= What to do =
Search the records for the word "softmax". Copy every line where it appears.

= Records for the task =
= = = = =

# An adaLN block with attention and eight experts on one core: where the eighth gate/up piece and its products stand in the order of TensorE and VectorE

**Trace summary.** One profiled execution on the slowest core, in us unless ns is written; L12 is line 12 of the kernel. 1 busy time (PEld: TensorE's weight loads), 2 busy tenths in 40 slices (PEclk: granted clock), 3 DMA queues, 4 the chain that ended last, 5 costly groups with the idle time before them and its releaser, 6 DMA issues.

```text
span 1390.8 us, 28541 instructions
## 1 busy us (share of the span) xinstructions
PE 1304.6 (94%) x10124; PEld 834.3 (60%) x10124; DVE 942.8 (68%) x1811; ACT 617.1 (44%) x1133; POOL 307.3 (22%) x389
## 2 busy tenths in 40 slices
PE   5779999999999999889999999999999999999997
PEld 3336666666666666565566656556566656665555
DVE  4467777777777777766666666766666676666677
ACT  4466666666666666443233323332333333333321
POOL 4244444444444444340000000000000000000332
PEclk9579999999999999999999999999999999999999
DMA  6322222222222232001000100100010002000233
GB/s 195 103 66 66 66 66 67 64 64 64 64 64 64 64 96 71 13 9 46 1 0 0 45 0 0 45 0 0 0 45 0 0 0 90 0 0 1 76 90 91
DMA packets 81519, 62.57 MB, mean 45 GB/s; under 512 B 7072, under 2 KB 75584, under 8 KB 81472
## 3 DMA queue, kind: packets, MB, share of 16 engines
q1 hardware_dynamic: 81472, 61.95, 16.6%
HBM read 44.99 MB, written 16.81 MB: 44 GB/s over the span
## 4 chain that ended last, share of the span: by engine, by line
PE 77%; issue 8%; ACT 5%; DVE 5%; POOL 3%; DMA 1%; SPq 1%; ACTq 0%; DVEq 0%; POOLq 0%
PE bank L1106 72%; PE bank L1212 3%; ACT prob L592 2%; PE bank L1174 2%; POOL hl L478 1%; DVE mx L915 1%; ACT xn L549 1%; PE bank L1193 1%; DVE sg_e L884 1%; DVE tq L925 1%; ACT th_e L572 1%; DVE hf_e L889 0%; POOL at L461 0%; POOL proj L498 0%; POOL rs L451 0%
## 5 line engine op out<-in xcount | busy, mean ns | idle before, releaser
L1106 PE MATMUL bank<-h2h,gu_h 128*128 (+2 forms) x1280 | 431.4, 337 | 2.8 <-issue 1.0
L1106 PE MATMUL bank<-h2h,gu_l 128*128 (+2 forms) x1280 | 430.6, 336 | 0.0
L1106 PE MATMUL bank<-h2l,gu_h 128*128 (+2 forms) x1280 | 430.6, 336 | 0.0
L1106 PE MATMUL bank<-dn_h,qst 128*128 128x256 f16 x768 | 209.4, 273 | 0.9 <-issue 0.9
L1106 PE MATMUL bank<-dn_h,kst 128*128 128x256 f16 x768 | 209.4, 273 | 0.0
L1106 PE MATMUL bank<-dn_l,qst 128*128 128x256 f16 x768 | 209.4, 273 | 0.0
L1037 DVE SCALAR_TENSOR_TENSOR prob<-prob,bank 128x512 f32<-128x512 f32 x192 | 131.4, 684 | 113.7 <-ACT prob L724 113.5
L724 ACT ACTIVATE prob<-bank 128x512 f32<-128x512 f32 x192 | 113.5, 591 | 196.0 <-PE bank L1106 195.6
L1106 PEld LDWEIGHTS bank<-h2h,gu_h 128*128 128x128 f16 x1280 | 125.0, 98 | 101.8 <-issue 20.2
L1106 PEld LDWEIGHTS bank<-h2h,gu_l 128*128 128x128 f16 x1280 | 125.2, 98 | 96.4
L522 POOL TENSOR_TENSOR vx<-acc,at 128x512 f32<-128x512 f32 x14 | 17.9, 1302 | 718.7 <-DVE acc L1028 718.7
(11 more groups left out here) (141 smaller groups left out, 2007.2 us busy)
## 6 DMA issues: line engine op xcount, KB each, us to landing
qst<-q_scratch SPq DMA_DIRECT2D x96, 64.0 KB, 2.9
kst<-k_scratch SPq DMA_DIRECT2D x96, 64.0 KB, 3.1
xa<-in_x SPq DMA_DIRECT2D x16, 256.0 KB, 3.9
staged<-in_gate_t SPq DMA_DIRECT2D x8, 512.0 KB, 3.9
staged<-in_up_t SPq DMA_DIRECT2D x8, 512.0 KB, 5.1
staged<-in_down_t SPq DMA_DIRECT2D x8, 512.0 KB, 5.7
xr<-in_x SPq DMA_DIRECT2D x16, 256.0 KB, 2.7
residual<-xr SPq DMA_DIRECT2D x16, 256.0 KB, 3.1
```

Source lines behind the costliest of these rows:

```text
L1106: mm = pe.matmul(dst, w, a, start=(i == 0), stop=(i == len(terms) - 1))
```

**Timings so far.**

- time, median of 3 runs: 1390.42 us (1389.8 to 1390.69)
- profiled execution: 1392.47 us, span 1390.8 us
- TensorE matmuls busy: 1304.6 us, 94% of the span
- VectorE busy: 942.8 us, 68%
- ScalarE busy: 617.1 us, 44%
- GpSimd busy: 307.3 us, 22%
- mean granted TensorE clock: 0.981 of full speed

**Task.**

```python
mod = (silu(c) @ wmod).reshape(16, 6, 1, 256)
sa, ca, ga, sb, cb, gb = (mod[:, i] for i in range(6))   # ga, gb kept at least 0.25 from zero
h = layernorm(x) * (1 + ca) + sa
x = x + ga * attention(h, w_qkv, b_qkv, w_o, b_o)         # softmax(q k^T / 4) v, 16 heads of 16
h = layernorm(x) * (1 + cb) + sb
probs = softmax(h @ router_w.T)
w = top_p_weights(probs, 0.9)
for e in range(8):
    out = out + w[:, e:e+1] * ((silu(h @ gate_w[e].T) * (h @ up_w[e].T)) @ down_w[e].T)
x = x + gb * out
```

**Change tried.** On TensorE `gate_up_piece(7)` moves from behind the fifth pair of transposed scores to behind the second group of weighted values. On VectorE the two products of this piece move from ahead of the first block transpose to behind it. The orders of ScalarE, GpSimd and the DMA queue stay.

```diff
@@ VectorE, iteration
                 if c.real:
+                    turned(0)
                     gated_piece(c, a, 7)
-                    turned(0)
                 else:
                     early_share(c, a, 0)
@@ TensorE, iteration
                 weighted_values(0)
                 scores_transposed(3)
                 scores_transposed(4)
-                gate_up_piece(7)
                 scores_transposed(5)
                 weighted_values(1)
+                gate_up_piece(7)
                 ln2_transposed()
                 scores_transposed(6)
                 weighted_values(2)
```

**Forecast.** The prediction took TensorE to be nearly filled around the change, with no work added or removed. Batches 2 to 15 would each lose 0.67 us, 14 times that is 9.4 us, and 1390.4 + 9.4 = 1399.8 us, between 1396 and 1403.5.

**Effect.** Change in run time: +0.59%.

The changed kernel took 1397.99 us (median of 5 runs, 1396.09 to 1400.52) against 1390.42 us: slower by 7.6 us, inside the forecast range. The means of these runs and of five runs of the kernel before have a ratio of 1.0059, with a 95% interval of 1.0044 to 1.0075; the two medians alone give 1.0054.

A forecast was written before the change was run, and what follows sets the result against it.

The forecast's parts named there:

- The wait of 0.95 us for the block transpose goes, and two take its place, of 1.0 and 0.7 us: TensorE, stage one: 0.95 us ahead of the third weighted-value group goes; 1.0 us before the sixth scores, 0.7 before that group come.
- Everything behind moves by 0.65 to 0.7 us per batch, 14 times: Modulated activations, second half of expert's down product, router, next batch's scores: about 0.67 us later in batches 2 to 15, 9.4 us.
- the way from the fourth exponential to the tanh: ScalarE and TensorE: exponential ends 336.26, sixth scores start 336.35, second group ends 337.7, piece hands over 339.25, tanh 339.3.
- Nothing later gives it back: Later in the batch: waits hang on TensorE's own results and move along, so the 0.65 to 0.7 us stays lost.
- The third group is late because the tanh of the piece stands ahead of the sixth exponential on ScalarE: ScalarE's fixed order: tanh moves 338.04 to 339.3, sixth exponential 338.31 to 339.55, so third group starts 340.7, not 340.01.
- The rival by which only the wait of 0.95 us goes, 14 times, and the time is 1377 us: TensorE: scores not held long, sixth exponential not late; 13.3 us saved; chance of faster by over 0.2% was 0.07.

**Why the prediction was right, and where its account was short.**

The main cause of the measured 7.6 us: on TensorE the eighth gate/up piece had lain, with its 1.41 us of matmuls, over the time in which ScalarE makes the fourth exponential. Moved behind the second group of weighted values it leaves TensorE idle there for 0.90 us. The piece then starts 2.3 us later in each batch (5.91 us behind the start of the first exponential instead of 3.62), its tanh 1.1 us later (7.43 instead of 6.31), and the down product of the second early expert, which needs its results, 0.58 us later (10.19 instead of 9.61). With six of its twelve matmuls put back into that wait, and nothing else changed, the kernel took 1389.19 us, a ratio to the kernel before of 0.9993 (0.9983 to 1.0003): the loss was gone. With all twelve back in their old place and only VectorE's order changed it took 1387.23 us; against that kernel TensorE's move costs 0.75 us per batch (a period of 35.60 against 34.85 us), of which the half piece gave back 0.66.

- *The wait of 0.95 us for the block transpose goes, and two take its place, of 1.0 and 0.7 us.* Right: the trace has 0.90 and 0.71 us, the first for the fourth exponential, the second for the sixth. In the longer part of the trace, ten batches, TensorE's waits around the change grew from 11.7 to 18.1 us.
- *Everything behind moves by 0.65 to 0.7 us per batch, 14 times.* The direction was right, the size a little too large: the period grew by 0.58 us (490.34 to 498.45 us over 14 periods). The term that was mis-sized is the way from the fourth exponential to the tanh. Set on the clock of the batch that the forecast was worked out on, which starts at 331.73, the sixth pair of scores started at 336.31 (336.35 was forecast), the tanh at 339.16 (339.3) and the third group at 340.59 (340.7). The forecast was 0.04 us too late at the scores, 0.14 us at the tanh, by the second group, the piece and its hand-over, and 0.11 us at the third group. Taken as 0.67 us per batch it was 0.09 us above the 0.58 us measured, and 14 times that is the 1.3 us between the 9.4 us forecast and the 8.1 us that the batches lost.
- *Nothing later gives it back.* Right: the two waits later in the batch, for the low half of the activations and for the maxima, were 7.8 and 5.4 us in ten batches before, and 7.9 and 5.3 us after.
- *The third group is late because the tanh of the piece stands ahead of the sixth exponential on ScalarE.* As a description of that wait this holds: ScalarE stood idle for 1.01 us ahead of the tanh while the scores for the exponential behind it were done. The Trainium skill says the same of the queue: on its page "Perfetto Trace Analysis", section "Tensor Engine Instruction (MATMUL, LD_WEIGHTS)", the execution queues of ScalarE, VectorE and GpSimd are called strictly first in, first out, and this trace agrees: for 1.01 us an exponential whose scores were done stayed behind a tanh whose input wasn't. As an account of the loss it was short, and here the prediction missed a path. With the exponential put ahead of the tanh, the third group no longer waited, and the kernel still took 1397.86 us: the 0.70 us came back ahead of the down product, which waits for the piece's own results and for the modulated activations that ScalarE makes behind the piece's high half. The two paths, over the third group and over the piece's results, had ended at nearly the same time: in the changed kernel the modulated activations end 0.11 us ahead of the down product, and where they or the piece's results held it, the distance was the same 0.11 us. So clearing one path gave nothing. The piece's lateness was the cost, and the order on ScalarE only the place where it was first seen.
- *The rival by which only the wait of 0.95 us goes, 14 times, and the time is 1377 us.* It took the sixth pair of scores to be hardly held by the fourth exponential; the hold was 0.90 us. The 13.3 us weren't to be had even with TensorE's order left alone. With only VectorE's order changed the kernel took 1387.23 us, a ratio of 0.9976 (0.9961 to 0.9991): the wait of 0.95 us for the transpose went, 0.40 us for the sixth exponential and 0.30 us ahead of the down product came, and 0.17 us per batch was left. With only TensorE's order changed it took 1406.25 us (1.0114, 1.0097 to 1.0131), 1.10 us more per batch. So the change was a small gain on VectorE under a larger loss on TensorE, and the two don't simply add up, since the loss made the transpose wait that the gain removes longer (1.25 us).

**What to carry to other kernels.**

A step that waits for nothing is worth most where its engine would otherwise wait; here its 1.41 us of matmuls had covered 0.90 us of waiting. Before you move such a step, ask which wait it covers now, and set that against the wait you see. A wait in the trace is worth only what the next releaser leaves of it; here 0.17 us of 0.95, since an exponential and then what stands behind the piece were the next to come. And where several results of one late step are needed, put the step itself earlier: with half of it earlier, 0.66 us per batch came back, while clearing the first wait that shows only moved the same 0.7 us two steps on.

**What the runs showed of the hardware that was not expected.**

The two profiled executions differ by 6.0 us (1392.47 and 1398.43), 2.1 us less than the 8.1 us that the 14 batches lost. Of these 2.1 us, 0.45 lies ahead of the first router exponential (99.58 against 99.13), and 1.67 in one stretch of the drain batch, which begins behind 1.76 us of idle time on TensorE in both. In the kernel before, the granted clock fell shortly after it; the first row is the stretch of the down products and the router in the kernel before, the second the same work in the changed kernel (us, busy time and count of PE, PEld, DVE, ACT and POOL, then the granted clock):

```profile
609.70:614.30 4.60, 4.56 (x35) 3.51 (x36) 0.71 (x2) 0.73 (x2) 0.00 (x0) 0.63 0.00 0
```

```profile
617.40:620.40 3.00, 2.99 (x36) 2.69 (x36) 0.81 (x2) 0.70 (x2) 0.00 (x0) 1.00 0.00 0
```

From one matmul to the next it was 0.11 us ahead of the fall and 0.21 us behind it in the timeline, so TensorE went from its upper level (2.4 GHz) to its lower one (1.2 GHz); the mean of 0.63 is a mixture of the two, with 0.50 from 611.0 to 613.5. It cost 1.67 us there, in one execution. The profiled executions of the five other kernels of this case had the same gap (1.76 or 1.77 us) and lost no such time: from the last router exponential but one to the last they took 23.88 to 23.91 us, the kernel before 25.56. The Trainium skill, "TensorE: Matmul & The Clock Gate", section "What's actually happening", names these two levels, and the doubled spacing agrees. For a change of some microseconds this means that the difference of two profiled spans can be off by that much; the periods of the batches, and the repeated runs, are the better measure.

= = = = =

= Your solution =
x = x + ga * attention(h, w_qkv, b_qkv, w_o, b_o)         # softmax(q k^T / 4) v, 16 heads of 16
probs = softmax(h @ router_w.T)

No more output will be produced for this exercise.